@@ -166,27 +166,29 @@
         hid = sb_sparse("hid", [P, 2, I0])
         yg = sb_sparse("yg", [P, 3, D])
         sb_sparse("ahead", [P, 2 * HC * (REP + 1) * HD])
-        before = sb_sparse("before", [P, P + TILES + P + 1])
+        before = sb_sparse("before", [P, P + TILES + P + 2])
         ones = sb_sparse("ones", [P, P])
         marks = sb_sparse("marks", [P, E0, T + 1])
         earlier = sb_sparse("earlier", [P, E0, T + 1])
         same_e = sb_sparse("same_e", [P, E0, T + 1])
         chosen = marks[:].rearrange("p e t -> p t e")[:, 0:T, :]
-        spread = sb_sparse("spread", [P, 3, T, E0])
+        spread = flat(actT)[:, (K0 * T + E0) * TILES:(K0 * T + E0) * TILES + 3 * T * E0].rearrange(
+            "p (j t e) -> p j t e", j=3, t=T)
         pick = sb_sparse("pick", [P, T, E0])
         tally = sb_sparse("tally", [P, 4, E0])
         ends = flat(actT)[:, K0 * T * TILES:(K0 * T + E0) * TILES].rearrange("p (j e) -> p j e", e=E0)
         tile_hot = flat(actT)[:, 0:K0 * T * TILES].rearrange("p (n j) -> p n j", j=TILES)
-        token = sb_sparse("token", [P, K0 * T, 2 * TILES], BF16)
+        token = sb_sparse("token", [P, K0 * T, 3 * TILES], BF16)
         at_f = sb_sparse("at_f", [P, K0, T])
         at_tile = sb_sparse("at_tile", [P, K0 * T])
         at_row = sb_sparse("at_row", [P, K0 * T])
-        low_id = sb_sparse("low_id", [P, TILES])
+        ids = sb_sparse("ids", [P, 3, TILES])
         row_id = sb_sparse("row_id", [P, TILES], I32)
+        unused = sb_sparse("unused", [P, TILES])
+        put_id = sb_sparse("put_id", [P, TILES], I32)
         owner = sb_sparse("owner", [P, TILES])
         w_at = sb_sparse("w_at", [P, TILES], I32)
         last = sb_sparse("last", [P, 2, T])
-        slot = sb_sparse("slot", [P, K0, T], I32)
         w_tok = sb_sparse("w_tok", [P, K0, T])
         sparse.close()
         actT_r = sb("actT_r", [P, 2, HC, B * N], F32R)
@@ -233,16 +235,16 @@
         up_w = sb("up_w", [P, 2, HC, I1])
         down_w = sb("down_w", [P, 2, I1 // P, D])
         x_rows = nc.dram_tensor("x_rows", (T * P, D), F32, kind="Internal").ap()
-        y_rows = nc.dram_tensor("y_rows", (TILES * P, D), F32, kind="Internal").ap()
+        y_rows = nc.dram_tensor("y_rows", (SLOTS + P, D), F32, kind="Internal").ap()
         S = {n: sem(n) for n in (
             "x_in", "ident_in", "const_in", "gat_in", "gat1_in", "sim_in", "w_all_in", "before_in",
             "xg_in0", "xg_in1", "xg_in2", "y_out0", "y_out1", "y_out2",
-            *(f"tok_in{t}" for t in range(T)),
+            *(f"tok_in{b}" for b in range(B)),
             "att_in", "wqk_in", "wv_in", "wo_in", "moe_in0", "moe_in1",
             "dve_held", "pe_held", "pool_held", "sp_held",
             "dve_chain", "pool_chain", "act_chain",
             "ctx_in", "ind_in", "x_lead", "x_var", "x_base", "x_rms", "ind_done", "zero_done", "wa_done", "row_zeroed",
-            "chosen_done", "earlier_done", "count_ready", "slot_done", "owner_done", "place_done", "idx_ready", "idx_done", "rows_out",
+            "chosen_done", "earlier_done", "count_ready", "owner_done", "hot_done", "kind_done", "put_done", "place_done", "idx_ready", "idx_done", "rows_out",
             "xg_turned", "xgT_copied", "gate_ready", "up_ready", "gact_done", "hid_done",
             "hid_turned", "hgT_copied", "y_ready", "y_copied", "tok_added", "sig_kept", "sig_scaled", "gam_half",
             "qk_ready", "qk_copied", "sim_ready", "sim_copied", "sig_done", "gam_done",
★ ★ ★ ★
Copy each line above where the string "flat" occurs.

• [RESPONSE]
+        spread = flat(actT)[:, (K0 * T + E0) * TILES:(K0 * T + E0) * TILES + 3 * T * E0].rearrange(
         ends = flat(actT)[:, K0 * T * TILES:(K0 * T + E0) * TILES].rearrange("p (j e) -> p j e", e=E0)
         tile_hot = flat(actT)[:, 0:K0 * T * TILES].rearrange("p (n j) -> p n j", j=TILES)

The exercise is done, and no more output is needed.